[Opening STORED DATA section]

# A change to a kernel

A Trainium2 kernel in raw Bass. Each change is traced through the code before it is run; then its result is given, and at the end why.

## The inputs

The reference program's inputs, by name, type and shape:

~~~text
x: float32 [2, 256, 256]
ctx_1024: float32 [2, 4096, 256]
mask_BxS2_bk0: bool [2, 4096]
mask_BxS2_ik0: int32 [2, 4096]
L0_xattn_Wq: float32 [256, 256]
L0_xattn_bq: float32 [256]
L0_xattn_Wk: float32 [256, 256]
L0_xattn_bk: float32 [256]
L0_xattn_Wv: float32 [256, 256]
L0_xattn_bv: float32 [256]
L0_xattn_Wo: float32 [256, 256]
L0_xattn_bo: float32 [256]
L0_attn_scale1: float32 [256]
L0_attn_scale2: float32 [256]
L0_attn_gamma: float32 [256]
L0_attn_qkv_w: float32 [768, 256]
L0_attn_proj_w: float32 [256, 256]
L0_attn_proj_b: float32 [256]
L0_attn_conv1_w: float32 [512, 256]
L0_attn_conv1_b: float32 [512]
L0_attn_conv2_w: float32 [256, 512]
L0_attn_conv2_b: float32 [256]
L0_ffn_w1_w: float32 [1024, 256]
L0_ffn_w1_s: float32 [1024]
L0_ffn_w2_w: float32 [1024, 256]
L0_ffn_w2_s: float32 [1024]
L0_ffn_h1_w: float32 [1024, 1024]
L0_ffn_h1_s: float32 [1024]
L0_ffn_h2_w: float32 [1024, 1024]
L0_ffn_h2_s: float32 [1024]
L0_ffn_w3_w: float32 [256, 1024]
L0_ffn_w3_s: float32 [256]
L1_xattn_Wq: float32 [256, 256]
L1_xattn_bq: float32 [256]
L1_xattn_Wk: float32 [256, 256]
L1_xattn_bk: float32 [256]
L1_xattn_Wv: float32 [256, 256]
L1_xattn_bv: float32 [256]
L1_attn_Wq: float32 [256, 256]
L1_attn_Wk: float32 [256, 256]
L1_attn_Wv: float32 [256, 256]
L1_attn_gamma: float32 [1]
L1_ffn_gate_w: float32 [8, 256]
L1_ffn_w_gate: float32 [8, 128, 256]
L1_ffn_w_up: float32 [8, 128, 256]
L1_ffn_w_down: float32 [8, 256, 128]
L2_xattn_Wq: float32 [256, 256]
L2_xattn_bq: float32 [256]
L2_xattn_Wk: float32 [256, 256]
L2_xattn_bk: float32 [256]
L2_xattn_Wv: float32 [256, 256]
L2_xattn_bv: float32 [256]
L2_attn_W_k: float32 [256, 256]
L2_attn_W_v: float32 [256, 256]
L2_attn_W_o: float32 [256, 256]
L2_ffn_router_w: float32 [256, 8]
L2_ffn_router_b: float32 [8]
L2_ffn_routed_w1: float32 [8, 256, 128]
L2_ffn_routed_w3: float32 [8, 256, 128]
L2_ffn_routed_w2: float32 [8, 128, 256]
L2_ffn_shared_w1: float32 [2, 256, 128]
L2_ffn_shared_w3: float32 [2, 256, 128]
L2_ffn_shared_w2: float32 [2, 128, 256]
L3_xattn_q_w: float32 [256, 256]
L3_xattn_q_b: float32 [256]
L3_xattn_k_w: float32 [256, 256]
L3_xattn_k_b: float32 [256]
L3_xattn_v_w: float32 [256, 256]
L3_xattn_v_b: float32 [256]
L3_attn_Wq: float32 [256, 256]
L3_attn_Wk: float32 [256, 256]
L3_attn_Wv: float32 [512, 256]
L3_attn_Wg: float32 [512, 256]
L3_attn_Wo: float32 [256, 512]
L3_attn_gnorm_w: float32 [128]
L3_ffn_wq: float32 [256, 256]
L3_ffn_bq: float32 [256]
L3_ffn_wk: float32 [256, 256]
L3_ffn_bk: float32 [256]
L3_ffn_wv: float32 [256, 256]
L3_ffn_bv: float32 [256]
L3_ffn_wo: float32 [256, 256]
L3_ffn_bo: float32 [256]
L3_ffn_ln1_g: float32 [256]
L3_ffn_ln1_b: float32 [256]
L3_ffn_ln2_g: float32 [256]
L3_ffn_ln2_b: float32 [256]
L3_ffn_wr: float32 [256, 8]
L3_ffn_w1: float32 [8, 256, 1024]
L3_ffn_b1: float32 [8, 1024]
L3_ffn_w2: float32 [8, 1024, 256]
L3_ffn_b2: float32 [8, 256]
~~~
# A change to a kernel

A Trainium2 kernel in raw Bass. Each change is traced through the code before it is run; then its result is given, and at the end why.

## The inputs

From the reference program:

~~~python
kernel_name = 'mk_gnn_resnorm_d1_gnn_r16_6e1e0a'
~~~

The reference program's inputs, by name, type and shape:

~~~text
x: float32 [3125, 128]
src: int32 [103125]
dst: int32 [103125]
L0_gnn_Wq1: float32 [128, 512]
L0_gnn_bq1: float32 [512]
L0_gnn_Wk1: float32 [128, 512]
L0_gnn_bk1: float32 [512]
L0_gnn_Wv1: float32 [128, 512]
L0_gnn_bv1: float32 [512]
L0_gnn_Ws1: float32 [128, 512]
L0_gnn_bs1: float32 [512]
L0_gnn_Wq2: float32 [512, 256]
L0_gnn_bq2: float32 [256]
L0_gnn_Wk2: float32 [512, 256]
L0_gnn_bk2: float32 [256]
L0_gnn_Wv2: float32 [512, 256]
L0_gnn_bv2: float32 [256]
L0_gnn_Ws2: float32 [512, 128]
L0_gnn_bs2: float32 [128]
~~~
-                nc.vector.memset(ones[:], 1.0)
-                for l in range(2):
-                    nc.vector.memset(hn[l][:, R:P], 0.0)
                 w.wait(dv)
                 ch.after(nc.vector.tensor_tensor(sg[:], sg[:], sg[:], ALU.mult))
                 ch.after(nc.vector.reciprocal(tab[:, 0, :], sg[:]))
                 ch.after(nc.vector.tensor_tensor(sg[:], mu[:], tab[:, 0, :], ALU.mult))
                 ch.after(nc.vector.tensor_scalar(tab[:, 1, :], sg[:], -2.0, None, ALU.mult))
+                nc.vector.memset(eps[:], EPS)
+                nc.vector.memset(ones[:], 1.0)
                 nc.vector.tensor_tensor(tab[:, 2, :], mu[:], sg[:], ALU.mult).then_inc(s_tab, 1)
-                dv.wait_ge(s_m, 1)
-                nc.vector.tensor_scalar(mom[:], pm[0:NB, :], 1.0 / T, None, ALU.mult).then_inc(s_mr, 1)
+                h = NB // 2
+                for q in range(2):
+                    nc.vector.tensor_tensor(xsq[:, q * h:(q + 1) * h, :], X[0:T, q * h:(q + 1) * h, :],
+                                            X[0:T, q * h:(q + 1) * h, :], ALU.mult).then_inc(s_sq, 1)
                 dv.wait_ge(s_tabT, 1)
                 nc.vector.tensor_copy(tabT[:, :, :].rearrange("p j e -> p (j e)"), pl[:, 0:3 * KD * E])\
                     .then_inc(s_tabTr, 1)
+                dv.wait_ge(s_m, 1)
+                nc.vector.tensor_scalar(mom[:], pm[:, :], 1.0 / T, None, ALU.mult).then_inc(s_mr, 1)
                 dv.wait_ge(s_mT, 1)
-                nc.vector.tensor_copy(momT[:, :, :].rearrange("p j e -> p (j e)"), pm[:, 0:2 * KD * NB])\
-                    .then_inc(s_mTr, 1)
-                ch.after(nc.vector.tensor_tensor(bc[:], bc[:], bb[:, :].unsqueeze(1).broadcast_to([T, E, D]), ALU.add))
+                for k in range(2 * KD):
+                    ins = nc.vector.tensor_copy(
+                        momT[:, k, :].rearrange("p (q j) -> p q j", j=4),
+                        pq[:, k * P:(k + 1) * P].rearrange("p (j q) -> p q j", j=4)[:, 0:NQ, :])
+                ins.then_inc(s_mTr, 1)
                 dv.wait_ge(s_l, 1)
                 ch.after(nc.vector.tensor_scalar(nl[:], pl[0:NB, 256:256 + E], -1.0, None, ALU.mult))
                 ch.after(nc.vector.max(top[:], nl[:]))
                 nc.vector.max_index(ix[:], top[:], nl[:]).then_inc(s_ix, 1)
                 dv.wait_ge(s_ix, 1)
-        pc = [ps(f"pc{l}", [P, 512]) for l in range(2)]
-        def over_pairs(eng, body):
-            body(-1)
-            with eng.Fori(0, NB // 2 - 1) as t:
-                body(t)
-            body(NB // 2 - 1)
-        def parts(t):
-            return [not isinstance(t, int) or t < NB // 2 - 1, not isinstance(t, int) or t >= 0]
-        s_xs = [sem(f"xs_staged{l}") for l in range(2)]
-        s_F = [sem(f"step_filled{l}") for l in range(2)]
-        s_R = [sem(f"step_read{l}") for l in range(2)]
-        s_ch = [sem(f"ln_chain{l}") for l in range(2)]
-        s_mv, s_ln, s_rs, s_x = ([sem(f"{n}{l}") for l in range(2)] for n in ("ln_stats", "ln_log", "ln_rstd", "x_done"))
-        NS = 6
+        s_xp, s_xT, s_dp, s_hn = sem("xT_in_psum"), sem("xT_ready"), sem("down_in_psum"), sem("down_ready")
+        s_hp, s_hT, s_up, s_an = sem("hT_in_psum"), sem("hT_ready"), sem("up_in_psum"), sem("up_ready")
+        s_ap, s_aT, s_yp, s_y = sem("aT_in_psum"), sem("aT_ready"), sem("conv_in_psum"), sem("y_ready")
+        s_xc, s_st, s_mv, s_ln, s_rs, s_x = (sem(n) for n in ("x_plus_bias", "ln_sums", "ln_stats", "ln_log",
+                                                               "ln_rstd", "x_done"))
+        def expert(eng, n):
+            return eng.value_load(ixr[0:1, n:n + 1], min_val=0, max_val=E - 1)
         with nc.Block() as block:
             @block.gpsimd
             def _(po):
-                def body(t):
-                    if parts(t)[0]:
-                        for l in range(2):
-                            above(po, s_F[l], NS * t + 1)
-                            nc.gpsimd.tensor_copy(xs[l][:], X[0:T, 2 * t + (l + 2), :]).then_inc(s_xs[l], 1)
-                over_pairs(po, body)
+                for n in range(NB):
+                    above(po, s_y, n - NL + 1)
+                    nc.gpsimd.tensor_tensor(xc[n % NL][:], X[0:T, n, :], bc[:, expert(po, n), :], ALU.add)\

[Closing STORED DATA section]

Take the line above containing "L2_xattn_Wv: float32 [256, 256]", the line containing "L3_attn_Wo: float32 [256, 512]", and all lines in between, and copy them exactly without anything else.

> [TASK ANSWER]:
L2_xattn_Wv: float32 [256, 256]
L2_xattn_bv: float32 [256]
L2_attn_W_k: float32 [256, 256]
L2_attn_W_v: float32 [256, 256]
L2_attn_W_o: float32 [256, 256]
L2_ffn_router_w: float32 [256, 8]
L2_ffn_router_b: float32 [8]
L2_ffn_routed_w1: float32 [8, 256, 128]
L2_ffn_routed_w3: float32 [8, 256, 128]
L2_ffn_routed_w2: float32 [8, 128, 256]
L2_ffn_shared_w1: float32 [2, 256, 128]
L2_ffn_shared_w3: float32 [2, 256, 128]
L2_ffn_shared_w2: float32 [2, 128, 256]
L3_xattn_q_w: float32 [256, 256]
L3_xattn_q_b: float32 [256]
L3_xattn_k_w: float32 [256, 256]
L3_xattn_k_b: float32 [256]
L3_xattn_v_w: float32 [256, 256]
L3_xattn_v_b: float32 [256]
L3_attn_Wq: float32 [256, 256]
L3_attn_Wk: float32 [256, 256]
L3_attn_Wv: float32 [512, 256]
L3_attn_Wg: float32 [512, 256]
L3_attn_Wo: float32 [256, 512]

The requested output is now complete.